Housing available and there is no way to keep prices high in Europe a city where the sheer amount of real estate investment has led to a upside monster rents and values of this magnitude: whoever bought a house in 2010 in Berlin would have paid an average of 1,700 euros per square meter and would sell today for 5,000. Introducing a form of “rent control” in 2015 did not slow down the rally: plus 44% on rents over five years. The movements for the house are fierce but the political proposals often hit the rocks of the feasibility economic and legal. In 2019 there was an attempt to impose a ceiling on the cost of rent by law and freeze the rents until 2025. While Bloomberg called it an “incoming disaster”, the Constitutional Court rejected it this year by requiring the restitution of all arrears. The referendum raises the stakes even speaking of expropriation. Which would have its feasibility in Article 15 of the German Constitution, according to the Financial Times.

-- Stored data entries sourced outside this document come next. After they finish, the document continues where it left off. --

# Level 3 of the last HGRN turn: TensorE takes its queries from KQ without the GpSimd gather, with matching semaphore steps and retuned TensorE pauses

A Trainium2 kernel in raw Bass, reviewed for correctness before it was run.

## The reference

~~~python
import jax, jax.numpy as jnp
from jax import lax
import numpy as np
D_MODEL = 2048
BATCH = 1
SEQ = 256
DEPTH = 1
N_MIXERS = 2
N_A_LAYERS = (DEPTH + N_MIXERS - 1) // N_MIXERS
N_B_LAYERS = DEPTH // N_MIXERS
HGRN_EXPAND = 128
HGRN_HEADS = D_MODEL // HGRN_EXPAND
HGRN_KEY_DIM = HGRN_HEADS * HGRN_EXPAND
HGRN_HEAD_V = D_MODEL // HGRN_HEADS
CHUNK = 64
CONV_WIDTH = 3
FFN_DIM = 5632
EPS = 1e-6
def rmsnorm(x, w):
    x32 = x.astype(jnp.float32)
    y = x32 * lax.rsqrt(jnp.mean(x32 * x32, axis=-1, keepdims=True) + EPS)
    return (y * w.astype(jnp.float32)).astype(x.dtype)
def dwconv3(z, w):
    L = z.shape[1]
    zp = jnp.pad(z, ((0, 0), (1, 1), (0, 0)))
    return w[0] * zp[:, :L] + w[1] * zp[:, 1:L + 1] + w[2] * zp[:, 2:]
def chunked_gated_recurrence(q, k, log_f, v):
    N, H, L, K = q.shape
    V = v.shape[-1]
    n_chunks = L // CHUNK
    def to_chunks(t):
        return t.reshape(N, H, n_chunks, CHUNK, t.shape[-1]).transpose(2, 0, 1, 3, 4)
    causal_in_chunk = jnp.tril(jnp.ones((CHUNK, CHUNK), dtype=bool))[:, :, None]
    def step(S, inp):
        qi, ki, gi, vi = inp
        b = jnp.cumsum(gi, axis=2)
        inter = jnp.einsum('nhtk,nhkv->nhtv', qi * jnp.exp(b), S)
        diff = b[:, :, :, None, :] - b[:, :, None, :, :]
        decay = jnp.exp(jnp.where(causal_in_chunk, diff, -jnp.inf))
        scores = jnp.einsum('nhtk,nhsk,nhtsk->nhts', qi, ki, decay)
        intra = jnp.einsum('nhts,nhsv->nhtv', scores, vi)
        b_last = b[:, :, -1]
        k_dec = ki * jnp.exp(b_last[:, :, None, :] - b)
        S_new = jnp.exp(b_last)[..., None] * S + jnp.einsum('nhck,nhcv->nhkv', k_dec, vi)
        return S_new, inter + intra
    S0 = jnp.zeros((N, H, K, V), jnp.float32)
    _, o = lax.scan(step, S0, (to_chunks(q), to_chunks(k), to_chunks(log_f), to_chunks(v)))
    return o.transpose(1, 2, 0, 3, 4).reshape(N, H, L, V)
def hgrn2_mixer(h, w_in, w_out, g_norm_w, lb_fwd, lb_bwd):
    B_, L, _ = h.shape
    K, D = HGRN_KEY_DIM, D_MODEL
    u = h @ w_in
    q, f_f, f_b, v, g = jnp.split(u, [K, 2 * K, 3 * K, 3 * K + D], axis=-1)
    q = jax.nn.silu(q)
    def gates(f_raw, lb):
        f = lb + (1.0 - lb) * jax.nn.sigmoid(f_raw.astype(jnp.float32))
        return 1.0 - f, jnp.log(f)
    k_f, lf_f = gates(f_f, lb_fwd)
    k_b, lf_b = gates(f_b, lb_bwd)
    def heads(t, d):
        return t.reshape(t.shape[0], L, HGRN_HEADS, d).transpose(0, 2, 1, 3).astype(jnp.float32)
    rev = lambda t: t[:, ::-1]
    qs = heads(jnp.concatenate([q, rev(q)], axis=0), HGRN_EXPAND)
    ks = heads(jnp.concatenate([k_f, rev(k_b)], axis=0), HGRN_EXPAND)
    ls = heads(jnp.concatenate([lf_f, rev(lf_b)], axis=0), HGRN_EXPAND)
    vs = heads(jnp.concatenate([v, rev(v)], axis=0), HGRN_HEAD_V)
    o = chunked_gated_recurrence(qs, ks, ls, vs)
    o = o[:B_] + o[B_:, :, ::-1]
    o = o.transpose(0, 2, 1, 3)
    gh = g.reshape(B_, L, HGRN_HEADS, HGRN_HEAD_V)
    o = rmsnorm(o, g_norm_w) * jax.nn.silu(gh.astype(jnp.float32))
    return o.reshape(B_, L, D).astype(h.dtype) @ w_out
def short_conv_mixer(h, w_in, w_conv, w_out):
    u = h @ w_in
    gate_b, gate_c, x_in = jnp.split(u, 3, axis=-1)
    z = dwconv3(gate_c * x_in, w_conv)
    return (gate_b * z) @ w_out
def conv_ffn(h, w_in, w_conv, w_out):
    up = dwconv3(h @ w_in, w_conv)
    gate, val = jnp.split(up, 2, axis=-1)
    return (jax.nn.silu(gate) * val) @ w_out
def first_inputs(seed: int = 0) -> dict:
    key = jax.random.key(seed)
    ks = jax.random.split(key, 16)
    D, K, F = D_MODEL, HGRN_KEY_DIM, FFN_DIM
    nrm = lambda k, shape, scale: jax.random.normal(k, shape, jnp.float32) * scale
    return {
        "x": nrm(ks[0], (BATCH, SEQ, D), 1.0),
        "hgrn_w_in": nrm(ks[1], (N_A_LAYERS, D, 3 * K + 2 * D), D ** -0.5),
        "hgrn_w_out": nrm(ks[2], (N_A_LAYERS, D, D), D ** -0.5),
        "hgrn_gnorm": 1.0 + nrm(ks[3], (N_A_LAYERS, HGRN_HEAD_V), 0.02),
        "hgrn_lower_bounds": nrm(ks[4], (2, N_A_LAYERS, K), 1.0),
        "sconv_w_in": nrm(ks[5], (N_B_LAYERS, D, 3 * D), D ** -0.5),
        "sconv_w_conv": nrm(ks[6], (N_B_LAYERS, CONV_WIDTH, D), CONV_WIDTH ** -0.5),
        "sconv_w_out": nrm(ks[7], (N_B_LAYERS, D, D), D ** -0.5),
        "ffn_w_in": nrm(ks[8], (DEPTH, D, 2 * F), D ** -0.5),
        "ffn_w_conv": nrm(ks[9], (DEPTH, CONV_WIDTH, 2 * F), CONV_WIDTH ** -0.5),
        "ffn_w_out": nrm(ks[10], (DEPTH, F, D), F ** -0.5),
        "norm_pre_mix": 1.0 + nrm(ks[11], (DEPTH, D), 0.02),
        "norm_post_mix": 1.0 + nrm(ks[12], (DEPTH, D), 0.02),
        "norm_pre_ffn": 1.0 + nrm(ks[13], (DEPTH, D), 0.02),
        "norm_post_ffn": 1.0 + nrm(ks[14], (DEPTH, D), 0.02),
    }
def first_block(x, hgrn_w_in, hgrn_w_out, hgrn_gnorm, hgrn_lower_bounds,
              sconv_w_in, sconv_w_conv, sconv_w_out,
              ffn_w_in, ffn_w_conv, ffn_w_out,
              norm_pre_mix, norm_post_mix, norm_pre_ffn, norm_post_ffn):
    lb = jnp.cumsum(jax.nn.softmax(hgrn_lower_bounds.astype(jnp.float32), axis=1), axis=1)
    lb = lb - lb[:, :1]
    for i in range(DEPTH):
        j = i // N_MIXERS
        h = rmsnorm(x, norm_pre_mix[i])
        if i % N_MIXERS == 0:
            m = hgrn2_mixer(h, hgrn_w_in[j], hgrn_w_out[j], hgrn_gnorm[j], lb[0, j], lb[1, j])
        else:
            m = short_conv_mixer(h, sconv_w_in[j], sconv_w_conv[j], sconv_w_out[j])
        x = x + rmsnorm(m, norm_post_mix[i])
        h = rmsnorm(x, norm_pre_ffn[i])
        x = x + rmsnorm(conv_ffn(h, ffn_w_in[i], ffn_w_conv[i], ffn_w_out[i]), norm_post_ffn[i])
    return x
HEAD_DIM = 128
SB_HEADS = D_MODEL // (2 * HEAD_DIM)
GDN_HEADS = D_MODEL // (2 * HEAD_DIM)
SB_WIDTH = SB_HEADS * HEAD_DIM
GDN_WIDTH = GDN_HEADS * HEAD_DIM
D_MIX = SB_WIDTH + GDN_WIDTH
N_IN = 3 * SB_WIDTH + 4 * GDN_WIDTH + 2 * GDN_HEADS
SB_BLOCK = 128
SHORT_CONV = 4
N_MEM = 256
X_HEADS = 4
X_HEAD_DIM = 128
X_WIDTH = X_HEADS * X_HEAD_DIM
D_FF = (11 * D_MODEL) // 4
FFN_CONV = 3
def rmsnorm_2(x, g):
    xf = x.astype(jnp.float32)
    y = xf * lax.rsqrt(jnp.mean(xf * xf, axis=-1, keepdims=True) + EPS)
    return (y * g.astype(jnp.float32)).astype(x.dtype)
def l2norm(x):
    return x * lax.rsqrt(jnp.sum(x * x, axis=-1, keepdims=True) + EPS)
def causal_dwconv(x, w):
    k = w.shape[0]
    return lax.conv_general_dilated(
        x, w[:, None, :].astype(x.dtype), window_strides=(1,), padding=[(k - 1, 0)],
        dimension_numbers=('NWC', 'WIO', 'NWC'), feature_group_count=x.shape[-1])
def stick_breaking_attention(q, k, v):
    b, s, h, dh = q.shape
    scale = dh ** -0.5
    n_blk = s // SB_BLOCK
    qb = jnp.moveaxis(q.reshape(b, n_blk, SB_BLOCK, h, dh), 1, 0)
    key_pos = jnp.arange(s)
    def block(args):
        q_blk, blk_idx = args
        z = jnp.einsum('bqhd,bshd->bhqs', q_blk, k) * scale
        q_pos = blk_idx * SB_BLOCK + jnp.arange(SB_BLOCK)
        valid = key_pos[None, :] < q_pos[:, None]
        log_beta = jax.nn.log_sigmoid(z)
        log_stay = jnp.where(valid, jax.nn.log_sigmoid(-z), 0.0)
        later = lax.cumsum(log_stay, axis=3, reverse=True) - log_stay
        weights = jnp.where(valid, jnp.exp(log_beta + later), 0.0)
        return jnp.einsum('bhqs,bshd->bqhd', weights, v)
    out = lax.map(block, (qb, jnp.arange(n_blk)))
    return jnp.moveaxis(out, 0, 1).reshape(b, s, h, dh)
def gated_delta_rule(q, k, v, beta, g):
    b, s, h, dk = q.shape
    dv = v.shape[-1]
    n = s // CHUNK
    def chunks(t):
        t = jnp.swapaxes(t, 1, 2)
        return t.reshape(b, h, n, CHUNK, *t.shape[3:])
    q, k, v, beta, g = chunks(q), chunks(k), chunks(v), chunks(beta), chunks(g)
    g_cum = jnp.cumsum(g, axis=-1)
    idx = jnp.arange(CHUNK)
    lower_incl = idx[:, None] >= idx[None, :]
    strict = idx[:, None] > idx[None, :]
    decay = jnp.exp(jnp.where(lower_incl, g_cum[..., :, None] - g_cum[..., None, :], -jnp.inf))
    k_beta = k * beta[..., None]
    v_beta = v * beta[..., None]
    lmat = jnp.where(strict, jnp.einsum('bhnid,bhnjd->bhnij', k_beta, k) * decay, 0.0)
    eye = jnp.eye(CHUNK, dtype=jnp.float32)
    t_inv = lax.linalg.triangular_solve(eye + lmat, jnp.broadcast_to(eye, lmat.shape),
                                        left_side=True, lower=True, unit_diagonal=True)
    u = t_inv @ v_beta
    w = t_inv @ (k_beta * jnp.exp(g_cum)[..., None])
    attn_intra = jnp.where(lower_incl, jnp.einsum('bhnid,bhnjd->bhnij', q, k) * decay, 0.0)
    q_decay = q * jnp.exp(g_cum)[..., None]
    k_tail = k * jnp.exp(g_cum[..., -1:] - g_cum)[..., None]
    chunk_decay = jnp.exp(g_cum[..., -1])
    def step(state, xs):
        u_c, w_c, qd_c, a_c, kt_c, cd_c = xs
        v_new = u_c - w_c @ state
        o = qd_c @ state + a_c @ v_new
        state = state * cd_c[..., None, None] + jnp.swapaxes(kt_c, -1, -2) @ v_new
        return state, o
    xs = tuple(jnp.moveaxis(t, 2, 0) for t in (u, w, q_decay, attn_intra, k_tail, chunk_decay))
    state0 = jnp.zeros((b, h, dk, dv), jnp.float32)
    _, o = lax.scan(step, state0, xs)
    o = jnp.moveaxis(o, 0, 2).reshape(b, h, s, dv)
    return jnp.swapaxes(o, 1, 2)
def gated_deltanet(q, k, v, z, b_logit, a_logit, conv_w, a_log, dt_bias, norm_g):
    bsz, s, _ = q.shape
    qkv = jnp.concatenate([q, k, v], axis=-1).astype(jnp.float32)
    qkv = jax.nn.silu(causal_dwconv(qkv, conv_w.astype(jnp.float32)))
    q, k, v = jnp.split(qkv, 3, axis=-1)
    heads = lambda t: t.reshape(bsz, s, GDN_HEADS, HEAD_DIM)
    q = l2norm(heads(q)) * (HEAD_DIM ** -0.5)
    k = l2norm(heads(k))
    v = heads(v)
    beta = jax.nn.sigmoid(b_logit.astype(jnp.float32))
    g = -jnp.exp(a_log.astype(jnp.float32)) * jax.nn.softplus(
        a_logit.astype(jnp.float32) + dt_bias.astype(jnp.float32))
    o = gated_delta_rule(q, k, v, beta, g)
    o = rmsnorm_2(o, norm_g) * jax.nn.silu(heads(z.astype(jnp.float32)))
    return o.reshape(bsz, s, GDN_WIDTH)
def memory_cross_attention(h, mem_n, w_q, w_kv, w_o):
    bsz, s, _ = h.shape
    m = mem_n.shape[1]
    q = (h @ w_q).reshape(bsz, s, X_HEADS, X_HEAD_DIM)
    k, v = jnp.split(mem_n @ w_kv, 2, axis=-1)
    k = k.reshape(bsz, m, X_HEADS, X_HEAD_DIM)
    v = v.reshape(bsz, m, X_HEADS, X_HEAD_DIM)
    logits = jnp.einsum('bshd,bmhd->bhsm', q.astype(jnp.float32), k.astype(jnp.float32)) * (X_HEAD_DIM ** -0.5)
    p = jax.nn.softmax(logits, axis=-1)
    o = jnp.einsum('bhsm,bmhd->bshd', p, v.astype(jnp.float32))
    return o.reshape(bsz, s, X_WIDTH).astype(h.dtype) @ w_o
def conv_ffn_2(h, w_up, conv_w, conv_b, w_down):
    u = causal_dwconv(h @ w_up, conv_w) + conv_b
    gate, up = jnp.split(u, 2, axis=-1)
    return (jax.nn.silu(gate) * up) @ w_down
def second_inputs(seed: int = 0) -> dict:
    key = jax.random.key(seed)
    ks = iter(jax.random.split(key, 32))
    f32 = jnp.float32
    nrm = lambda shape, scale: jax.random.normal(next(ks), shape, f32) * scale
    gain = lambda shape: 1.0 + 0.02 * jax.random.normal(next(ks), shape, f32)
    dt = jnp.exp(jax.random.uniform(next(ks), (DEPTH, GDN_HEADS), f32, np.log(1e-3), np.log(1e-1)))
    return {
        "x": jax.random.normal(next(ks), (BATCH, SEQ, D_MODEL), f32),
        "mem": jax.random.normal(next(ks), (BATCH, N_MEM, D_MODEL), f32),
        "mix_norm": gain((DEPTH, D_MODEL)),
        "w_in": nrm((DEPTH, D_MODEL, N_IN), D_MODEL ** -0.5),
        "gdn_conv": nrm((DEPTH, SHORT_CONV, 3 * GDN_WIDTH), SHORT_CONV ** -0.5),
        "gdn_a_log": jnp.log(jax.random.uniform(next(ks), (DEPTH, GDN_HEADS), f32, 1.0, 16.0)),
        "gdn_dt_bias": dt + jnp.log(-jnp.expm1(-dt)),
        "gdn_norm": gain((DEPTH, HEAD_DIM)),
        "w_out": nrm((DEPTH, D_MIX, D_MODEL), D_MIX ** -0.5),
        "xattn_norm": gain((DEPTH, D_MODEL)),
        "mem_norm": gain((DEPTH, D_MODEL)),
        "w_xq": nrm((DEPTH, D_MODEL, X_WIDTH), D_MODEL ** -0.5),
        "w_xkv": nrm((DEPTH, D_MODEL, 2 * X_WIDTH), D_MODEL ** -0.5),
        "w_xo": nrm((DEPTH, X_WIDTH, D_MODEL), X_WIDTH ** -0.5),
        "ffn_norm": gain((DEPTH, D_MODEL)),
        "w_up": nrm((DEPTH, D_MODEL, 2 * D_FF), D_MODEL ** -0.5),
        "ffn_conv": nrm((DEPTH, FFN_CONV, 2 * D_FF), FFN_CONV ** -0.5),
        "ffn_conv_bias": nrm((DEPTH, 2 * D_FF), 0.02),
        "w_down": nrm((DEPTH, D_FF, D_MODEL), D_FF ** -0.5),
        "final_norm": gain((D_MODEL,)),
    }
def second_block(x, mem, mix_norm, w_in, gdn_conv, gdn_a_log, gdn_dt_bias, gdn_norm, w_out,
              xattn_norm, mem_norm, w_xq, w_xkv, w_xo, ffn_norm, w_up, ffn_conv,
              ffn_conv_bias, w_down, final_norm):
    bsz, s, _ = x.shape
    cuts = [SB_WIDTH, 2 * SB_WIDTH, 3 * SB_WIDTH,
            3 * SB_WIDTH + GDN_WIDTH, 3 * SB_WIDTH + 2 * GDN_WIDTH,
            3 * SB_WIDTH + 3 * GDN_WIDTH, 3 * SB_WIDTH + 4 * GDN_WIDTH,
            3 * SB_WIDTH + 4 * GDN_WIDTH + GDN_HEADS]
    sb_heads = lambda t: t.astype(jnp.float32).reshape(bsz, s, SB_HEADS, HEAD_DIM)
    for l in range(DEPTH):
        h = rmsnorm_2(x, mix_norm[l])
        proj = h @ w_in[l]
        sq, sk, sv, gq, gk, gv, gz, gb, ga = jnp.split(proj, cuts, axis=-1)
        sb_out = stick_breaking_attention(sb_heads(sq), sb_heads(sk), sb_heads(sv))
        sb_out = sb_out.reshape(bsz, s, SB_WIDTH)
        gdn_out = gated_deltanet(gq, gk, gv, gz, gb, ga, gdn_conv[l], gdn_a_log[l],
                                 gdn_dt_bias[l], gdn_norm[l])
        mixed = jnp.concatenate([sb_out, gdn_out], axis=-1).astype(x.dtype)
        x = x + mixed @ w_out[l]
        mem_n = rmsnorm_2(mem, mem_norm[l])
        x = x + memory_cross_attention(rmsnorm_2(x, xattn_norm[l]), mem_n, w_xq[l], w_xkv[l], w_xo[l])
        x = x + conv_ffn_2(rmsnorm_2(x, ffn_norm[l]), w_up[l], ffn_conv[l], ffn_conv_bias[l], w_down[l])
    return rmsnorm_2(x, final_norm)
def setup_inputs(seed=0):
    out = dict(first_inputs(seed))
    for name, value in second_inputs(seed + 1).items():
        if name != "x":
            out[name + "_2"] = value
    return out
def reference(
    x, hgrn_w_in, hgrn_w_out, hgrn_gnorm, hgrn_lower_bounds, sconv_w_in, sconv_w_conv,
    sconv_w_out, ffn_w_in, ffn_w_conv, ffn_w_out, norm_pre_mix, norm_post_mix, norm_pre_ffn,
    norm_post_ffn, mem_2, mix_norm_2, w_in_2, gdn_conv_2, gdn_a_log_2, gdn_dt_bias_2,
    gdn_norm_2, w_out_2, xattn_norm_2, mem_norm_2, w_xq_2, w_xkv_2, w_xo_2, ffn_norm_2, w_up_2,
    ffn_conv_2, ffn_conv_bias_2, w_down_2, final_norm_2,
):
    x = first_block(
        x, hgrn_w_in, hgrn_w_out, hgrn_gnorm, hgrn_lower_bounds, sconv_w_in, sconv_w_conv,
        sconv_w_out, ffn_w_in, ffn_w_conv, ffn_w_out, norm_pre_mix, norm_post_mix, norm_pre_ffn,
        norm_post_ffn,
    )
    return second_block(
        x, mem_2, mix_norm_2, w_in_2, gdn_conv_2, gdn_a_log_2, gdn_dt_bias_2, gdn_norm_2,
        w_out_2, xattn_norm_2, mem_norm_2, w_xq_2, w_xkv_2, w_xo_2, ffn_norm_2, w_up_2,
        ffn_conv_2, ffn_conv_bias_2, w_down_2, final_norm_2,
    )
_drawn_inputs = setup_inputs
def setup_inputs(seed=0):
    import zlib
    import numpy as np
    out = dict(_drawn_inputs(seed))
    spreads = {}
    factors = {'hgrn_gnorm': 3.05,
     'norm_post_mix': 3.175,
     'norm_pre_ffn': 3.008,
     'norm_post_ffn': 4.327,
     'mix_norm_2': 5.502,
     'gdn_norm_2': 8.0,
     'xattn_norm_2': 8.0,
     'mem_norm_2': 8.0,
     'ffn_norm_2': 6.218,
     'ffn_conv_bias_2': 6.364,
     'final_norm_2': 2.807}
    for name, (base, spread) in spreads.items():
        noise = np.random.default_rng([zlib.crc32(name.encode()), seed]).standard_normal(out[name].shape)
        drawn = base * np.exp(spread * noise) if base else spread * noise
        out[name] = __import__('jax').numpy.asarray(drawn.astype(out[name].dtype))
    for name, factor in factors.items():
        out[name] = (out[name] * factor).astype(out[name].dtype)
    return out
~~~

Ten days before the referendum, Deutsche Wohnen And Vonovia they sold almost 15,000 apartments to the city, worth 2.46 billion euros. There is a plan to sell a total of 20 thousand in exchange for political support for the merger of the maxi group. “With this sale of real estate to municipal building societies, we are fulfilling a central promise in the Berlin Senate,” he said. Rolf Buch, CEO of Vonovia. “We are selling the apartments at a fair price”. The most radical part of the housing movements does not fit in and challenges it. After years of “speculation” – it is the thesis – now the public pays the private individuals dearly and provides them with liquidity for further lucrative financial operations just as the movements take hold. A double gain. Or, to make an Italian parallel, the privatizations of the nineties but on the contrary. Where instead of giving industries and concessions to individuals, it is the latter who pay a high price for their partial and temporary retreat.